Valenti believes that the educational method implemented by Istituto Marangoni over the past almost 90 years can easily be transferred to other fields and industries.
The recent developments in the field of hospitality stemmed from the evidence that students from Swiss hospitality schools attended master courses in fashion, luxury and brand management at Istituto Marangoni. When one of those schools came knocking at the door looking for synergies, Valentini and the school’s team realized they could expand into that sector alone, aiming to provide their students with an education that benefits from the school’s cross-pollination of art, design and fashion.
“I realized that [other schools] missed the brand building sensibility, the ability to teach [students about] the customer experience…the ability to [teach how to] welcome customers, to do storytelling on the heritage of a brand. These things are probably not taught at other schools, while we do,” she said.
The executive believes that next-gen professionals in the hospitality sphere should be experts in customer care, big data and AI-powered profiling, event organization, brand building and overall should be “cross-skilled managers who are able to meet the needs of a high spending clientele,” she said.
According to Altagamma’s Lunelli, the luxury and high-end sectors that the association represents will be lacking 276,000 workers across roles by 2028, of which 32,000 would be in hospitality.
“There is an asymmetry between supply and demand,” he said. “Hospitality is a fundamental asset for our country and in order to grow it, we will need young people to become masters in that field. On the one side it’s important to train them, on the other it’s necessary to fuel their aspirations and draw the youngsters toward these jobs,” Lunelli said.

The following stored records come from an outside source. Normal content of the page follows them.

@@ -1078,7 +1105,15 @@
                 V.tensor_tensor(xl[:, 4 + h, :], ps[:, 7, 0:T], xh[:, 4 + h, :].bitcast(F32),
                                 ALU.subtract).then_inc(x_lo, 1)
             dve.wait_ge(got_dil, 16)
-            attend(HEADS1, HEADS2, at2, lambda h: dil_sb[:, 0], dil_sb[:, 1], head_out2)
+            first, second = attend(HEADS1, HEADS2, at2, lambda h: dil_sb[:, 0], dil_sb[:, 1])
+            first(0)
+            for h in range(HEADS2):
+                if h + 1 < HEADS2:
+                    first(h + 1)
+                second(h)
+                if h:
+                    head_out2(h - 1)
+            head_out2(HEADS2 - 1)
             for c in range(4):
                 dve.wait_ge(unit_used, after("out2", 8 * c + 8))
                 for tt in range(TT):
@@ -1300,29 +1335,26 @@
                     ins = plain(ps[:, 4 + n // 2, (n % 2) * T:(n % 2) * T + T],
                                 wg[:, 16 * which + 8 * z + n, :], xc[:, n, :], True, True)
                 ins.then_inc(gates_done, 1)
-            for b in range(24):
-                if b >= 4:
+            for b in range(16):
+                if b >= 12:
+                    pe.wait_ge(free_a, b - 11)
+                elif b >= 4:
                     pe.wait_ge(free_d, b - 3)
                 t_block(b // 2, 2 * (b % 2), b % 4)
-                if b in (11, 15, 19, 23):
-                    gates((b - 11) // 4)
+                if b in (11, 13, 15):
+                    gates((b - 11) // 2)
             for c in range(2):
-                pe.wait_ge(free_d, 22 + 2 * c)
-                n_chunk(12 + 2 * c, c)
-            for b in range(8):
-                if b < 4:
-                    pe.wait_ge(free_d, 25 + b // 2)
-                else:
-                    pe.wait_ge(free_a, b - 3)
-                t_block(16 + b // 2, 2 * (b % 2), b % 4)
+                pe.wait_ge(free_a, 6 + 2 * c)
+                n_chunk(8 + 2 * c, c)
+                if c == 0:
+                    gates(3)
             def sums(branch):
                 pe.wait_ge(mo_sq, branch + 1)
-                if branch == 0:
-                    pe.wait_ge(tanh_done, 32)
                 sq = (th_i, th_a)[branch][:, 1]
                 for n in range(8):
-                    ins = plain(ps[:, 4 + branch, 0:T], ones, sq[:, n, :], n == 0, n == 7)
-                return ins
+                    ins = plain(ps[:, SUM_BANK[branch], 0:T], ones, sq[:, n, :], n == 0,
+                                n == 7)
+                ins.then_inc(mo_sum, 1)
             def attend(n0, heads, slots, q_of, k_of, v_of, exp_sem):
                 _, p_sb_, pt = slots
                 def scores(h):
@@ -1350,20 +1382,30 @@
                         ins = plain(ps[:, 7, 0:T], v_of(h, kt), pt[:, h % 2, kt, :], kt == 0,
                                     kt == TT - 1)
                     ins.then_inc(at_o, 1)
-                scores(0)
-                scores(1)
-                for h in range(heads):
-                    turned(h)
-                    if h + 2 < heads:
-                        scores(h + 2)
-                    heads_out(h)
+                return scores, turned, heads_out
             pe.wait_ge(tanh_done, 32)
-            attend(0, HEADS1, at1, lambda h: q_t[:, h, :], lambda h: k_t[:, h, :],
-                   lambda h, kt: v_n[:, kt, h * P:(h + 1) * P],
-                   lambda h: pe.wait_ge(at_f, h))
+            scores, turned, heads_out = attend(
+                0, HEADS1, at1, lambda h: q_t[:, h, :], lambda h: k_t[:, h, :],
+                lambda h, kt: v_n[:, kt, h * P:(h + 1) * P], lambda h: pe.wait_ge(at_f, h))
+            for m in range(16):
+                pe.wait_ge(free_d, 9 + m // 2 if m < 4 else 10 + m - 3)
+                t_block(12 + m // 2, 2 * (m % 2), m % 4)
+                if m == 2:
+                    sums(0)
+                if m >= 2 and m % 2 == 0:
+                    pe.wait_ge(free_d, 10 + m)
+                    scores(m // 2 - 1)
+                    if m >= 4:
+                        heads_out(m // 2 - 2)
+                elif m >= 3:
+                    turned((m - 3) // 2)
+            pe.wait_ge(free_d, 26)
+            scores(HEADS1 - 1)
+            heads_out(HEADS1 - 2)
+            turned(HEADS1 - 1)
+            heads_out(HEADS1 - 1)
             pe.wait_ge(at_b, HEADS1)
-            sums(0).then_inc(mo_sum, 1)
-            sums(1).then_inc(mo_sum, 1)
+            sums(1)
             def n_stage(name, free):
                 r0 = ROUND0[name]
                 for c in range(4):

Through the “Altagamma Adotta Una Scuola,” or “Adopt a School” in English, the association is promoting tie-ups between brands and educational institutes to create academic programs tailored to the companies’ needs. “This also persuades [the students’] families because a brand brings about reputation, making the educational journey more attractive,” Lunelli said.
Delving into Istituto Marangoni’s hospitality education offering, Mercier echoed the other speakers’ sentiment, highlighting how the “bridge between fashion and hospitality has become very short.”
“There is an ecosystem missing that needs to be developed to answer demand and necessities. We need to create the specialists, the artisans of hospitality, no longer just generic professionals,” he said, detailing how trained hospitality staffers need to develop a sensibility for adjacent industries such as design and “knowledge of the language specific to the field and also the finesse to understand it.”
“Hospitality is an art deeply ingrained in Italy, rooted in our culture, but it’s a matter of educating professionals and fueling their vocations,” Lunelli agreed.
“In a country that often talks about the risks associated with over tourism we need to bank on the relaunch of touristic flows and a higher-end repositioning,” he said. “In order to do all of this, we need to fill these hospitality venues with young people who are adequately trained and able to offer an appropriate service to clients that become increasingly demanding and sophisticated.”